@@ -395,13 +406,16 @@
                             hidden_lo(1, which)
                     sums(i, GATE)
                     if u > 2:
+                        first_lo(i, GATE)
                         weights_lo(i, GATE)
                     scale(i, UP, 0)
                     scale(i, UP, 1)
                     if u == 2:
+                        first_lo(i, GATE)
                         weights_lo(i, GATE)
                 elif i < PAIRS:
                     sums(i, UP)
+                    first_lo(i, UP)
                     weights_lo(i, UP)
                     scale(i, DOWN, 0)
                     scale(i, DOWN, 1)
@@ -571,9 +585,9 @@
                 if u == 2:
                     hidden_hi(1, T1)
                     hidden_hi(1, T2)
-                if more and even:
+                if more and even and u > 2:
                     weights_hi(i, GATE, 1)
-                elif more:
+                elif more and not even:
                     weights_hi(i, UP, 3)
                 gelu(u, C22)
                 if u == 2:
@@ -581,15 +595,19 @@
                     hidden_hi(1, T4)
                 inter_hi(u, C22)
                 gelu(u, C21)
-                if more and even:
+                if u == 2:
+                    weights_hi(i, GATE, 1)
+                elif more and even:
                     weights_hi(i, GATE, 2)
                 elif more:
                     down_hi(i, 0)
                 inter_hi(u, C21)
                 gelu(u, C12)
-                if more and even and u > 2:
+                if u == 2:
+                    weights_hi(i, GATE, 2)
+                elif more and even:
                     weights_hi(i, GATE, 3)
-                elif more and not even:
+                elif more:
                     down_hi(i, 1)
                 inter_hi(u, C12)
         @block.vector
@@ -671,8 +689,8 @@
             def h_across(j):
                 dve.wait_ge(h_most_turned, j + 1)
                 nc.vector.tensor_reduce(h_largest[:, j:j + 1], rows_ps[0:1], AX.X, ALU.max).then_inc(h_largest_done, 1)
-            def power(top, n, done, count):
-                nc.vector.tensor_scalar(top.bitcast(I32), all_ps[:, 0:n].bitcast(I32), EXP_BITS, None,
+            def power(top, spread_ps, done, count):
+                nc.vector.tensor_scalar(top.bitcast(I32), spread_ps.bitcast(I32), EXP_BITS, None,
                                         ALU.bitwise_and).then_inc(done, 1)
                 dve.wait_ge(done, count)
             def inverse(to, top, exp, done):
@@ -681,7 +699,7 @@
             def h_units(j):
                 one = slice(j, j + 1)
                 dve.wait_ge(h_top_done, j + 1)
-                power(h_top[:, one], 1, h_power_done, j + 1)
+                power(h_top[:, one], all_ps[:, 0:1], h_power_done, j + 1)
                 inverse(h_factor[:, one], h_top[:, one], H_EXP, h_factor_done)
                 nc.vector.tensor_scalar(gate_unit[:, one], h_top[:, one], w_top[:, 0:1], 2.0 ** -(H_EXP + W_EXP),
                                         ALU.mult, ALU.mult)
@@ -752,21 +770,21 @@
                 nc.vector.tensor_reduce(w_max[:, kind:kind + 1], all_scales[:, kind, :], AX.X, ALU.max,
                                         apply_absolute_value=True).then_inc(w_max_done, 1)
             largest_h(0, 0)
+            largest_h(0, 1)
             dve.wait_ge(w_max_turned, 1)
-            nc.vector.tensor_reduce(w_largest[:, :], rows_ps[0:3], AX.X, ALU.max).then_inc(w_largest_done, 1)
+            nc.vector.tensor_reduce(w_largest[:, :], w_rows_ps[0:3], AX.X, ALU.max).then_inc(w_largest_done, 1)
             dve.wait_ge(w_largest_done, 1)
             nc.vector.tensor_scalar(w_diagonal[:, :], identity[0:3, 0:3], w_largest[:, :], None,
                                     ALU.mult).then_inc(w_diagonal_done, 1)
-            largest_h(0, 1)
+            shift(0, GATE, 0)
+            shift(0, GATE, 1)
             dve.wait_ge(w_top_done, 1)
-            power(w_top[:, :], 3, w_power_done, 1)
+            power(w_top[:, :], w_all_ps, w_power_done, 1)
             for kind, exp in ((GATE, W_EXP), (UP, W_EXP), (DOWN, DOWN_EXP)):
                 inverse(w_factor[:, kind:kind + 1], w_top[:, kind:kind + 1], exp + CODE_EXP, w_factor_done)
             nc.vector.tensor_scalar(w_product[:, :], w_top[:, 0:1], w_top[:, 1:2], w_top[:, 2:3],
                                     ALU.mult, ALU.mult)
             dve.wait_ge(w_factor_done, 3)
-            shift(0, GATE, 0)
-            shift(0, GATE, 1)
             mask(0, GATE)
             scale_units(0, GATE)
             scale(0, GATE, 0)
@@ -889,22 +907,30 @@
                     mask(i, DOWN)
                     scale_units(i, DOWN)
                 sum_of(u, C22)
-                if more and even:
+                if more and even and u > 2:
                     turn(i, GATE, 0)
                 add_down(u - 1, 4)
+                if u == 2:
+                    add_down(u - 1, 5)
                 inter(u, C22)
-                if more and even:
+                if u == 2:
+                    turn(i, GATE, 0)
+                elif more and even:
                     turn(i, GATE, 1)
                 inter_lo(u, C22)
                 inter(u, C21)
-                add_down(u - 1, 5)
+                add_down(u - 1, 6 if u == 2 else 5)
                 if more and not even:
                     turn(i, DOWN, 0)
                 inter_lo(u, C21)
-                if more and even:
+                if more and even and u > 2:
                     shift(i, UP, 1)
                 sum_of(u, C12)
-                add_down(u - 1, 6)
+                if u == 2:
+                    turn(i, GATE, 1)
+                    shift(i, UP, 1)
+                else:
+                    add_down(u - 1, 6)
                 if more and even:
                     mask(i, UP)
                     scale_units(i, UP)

• **REQUIRED ACTION**: Your task is to retype the whole listing, keeping every word exactly as it is.

• **YOUR RESPONSE**:
@@ -395,13 +406,16 @@
                             hidden_lo(1, which)
                     sums(i, GATE)
                     if u > 2:
+                        first_lo(i, GATE)
                         weights_lo(i, GATE)
                     scale(i, UP, 0)
                     scale(i, UP, 1)
                     if u == 2:
+                        first_lo(i, GATE)
                         weights_lo(i, GATE)
                 elif i < PAIRS:
                     sums(i, UP)
+                    first_lo(i, UP)
                     weights_lo(i, UP)
                     scale(i, DOWN, 0)
                     scale(i, DOWN, 1)
@@ -571,9 +585,9 @@
                 if u == 2:
                     hidden_hi(1, T1)
                     hidden_hi(1, T2)
-                if more and even:
+                if more and even and u > 2:
                     weights_hi(i, GATE, 1)
-                elif more:
+                elif more and not even:
                     weights_hi(i, UP, 3)
                 gelu(u, C22)
                 if u == 2:
@@ -581,15 +595,19 @@
                     hidden_hi(1, T4)
                 inter_hi(u, C22)
                 gelu(u, C21)
-                if more and even:
+                if u == 2:
+                    weights_hi(i, GATE, 1)
+                elif more and even:
                     weights_hi(i, GATE, 2)
                 elif more:
                     down_hi(i, 0)
                 inter_hi(u, C21)
                 gelu(u, C12)
-                if more and even and u > 2:
+                if u == 2:
+                    weights_hi(i, GATE, 2)
+                elif more and even:
                     weights_hi(i, GATE, 3)
-                elif more and not even:
+                elif more:
                     down_hi(i, 1)
                 inter_hi(u, C12)
         @block.vector
@@ -671,8 +689,8 @@
             def h_across(j):
                 dve.wait_ge(h_most_turned, j + 1)
                 nc.vector.tensor_reduce(h_largest[:, j:j + 1], rows_ps[0:1], AX.X, ALU.max).then_inc(h_largest_done, 1)
-            def power(top, n, done, count):
-                nc.vector.tensor_scalar(top.bitcast(I32), all_ps[:, 0:n].bitcast(I32), EXP_BITS, None,
+            def power(top, spread_ps, done, count):
+                nc.vector.tensor_scalar(top.bitcast(I32), spread_ps.bitcast(I32), EXP_BITS, None,
                                         ALU.bitwise_and).then_inc(done, 1)
                 dve.wait_ge(done, count)
             def inverse(to, top, exp, done):
@@ -681,7 +699,7 @@
             def h_units(j):
                 one = slice(j, j + 1)
                 dve.wait_ge(h_top_done, j + 1)
-                power(h_top[:, one], 1, h_power_done, j + 1)
+                power(h_top[:, one], all_ps[:, 0:1], h_power_done, j + 1)
                 inverse(h_factor[:, one], h_top[:, one], H_EXP, h_factor_done)
                 nc.vector.tensor_scalar(gate_unit[:, one], h_top[:, one], w_top[:, 0:1], 2.0 ** -(H_EXP + W_EXP),
                                         ALU.mult, ALU.mult)
@@ -752,21 +770,21 @@
                 nc.vector.tensor_reduce(w_max[:, kind:kind + 1], all_scales[:, kind, :], AX.X, ALU.max,
                                         apply_absolute_value=True).then_inc(w_max_done, 1)
             largest_h(0, 0)
+            largest_h(0, 1)
             dve.wait_ge(w_max_turned, 1)
-            nc.vector.tensor_reduce(w_largest[:, :], rows_ps[0:3], AX.X, ALU.max).then_inc(w_largest_done, 1)
+            nc.vector.tensor_reduce(w_largest[:, :], w_rows_ps[0:3], AX.X, ALU.max).then_inc(w_largest_done, 1)
             dve.wait_ge(w_largest_done, 1)
             nc.vector.tensor_scalar(w_diagonal[:, :], identity[0:3, 0:3], w_largest[:, :], None,
                                     ALU.mult).then_inc(w_diagonal_done, 1)
-            largest_h(0, 1)
+            shift(0, GATE, 0)
+            shift(0, GATE, 1)
             dve.wait_ge(w_top_done, 1)
-            power(w_top[:, :], 3, w_power_done, 1)
+            power(w_top[:, :], w_all_ps, w_power_done, 1)
             for kind, exp in ((GATE, W_EXP), (UP, W_EXP), (DOWN, DOWN_EXP)):
                 inverse(w_factor[:, kind:kind + 1], w_top[:, kind:kind + 1], exp + CODE_EXP, w_factor_done)
             nc.vector.tensor_scalar(w_product[:, :], w_top[:, 0:1], w_top[:, 1:2], w_top[:, 2:3],
                                     ALU.mult, ALU.mult)
             dve.wait_ge(w_factor_done, 3)
-            shift(0, GATE, 0)
-            shift(0, GATE, 1)
             mask(0, GATE)
             scale_units(0, GATE)
             scale(0, GATE, 0)
@@ -889,22 +907,30 @@
                     mask(i, DOWN)
                     scale_units(i, DOWN)
                 sum_of(u, C22)
-                if more and even:
+                if more and even and u > 2:
                     turn(i, GATE, 0)
                 add_down(u - 1, 4)
+                if u == 2:
+                    add_down(u - 1, 5)
                 inter(u, C22)
-                if more and even:
+                if u == 2:
+                    turn(i, GATE, 0)
+                elif more and even:
                     turn(i, GATE, 1)
                 inter_lo(u, C22)
                 inter(u, C21)
-                add_down(u - 1, 5)
+                add_down(u - 1, 6 if u == 2 else 5)
                 if more and not even:
                     turn(i, DOWN, 0)
                 inter_lo(u, C21)
-                if more and even:
+                if more and even and u > 2:
                     shift(i, UP, 1)
                 sum_of(u, C12)
-                add_down(u - 1, 6)
+                if u == 2:
+                    turn(i, GATE, 1)
+                    shift(i, UP, 1)
+                else:
+                    add_down(u - 1, 6)
                 if more and even:
                     mask(i, UP)
                     scale_units(i, UP)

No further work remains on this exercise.